Just as it is possible to execute a loop in parallel using Parallel.For(), so it is also possible to execute LINQ queries in parallel using the Parallel LINQ API (PLINQ, for short). An example of a simple nonparallel LINQ expression is shown in Listing 21.6; in Listing 21.7, we modify it to run in parallel.
In Listing 21.6, a LINQ query uses the Select() standard query operator to encrypt each string within a sequence of strings and convert the resultant sequence to a list. This seems like an embarrassingly parallel operation; each encryption is likely to be a high-latency processor-bound operation that could be farmed out to a worker thread on another CPU.
Listing 21.7 shows how to modify Listing 21.6 so that the code that encrypts the strings is executed in parallel.
As Listing 21.7 shows, the change to enable parallel support is extremely small! All that it involves is a standard query operator, AsParallel(), which can be found on the static class System.Linq.ParallelEnumerable. This simple extension method tells the runtime that it can execute the query in parallel. The result is that on machines with multiple available CPUs, the total time taken to execute the query can be significantly shorter.
System.Linq.ParallelEnumerable, the engine that was introduced in Microsoft .NET Framework 4.0 to enable PLINQ, includes a superset of the query operators available on System.Linq.Enumerable. Thus, it provides the API that enables the possible performance improvements for all of the common query operators, including those used for sorting, filtering (Where()), projecting (Select()), joining, grouping, and aggregating. Listing 21.8 shows how to do a parallel sort.
As Listing 21.8 shows, invoking the parallel version simply involves a call to the AsParallel() extension method. Notice that the type of the result returned by the parallel standard query operators is either ParallelQuery<T> or OrderedParallelQuery<T>; both inform the compiler that it should continue to use the parallel versions of the standard query operations that are available.
Given that query expressions are simply a syntactic sugar for the method call form of the query used in Listing 21.5 and Listing 21.6, you can just as easily use AsParallel() with the expression form. Listing 21.9 shows an example of executing a grouping operation in parallel using query expression syntax.
As you saw in the previous examples, converting a query or iteration loop to execute in parallel is simple. There is one significant caveat, however: As we will discuss in depth in Chapter 22, you must take care not to allow multiple threads to inappropriately access and modify the same memory simultaneously. Doing so will cause a race condition.
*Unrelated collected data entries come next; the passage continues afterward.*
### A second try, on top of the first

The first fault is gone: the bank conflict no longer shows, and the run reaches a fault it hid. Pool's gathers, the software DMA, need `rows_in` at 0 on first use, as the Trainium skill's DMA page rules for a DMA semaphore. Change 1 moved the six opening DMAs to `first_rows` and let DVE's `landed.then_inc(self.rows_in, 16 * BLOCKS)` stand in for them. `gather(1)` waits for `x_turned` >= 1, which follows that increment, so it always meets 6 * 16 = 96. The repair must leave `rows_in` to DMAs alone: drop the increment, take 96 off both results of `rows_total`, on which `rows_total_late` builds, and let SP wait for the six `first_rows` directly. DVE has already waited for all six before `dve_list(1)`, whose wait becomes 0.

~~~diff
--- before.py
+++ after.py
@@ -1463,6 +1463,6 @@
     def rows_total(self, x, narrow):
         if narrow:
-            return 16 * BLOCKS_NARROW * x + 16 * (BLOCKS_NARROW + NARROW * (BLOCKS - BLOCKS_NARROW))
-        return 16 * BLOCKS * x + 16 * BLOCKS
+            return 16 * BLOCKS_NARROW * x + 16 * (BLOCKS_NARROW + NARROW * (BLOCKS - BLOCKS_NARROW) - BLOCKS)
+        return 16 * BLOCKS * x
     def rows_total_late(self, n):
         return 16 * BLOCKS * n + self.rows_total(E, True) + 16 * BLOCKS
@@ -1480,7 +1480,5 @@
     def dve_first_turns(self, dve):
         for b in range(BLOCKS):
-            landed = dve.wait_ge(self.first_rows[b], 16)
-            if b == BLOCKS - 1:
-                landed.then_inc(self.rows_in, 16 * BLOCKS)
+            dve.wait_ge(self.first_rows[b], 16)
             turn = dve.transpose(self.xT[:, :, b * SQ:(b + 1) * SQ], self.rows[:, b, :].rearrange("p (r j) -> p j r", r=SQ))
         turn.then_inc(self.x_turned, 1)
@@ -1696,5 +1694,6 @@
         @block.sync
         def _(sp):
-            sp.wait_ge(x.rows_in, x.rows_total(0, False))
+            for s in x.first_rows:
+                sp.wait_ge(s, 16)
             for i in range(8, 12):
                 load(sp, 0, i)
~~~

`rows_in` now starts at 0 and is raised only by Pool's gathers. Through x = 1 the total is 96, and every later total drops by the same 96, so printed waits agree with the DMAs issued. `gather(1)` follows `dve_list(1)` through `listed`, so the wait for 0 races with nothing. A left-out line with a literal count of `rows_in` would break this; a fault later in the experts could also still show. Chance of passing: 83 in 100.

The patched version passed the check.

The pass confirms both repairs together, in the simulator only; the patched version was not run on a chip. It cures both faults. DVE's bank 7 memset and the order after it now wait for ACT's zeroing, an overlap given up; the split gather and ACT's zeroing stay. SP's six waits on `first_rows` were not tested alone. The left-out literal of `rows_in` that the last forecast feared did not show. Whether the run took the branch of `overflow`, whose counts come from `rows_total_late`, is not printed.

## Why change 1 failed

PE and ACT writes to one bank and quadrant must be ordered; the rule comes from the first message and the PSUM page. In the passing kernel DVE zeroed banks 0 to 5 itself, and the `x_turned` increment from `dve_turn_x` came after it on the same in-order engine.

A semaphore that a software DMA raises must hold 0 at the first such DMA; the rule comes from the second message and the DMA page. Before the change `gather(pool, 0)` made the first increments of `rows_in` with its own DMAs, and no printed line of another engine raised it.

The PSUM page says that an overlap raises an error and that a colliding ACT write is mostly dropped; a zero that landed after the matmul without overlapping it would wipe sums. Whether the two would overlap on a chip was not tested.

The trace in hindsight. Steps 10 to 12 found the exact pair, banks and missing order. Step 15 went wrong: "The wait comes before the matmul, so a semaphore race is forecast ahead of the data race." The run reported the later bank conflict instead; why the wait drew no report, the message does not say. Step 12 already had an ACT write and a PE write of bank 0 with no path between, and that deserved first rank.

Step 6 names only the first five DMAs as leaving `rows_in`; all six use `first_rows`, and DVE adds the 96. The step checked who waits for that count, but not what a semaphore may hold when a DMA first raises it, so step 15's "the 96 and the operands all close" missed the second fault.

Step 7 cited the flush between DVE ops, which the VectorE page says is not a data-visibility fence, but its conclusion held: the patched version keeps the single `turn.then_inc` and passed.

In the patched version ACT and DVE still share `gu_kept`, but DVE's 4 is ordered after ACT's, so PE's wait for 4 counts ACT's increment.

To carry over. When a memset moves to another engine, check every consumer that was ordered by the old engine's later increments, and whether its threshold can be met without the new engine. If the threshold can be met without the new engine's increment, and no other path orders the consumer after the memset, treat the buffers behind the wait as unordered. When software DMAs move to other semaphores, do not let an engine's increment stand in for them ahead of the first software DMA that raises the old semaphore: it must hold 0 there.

As we saw earlier in this chapter, the Parallel.For() and Parallel.ForEach<T> methods gather up any exceptions thrown during the parallel iterations and then throw one aggregating exception containing all of the original exceptions. PLINQ operations are no different. That is, they also have the potential of returning multiple exceptions for exactly the same reason: When the query logic is run on each element in parallel, the code executing on each element can independently throw an exception. Unsurprisingly, PLINQ deals with this situation in exactly the same way as do parallel loops and the TPL: Exceptions thrown during parallel queries are accessible via the InnerExceptions property of the AggregateException. Therefore, wrapping a PLINQ query in a try/catch block with the exception type of System.AggregateException successfully handles any exceptions within each iteration that were unhandled.
As expected, the cancellation request pattern is also available on PLINQ queries. Listing 21.10 (with Output 21.3) provides an example. Like the parallel loops, canceled PLINQ queries throw a System.OperationCanceledException. Also like the parallel loops, executing a PLINQ query is a synchronous operation on the invoking thread. Thus, a common technique is to wrap the parallel query in a task that runs on another thread so that the current thread can cancel it if necessary—the same solution used in Listing 21.5.
As with a parallel loop or task, canceling a PLINQ query requires a CancellationToken, which is available from a CancellationTokenSource. However, rather than overloading every PLINQ query to support the cancellation token, the ParallelQuery<T> object returned by IEnumerable’s AsParallel() method includes a WithCancellation() extension method that simply takes a CancellationToken. As a result, calling Cancel() on the CancellationTokenSource object will request the parallel query to cancel—because it checks the IsCancellationRequested property on the CancellationToken.
As mentioned, canceling a PLINQ query throws an exception in place of returning the complete result. One common technique for dealing with a possibly canceled PLINQ query is to wrap the query in a try block and catch the OperationCanceledException. A second common technique, used in Listing 21.10, is to pass the CancellationToken both to ParallelEncrypt() and as a second parameter on Run(). This causes task.Wait() to throw an AggregateException whose InnerException property will be set to a TaskCanceledException. The aggregating exception can then be caught, just as you would catch any other exception from a parallel operation.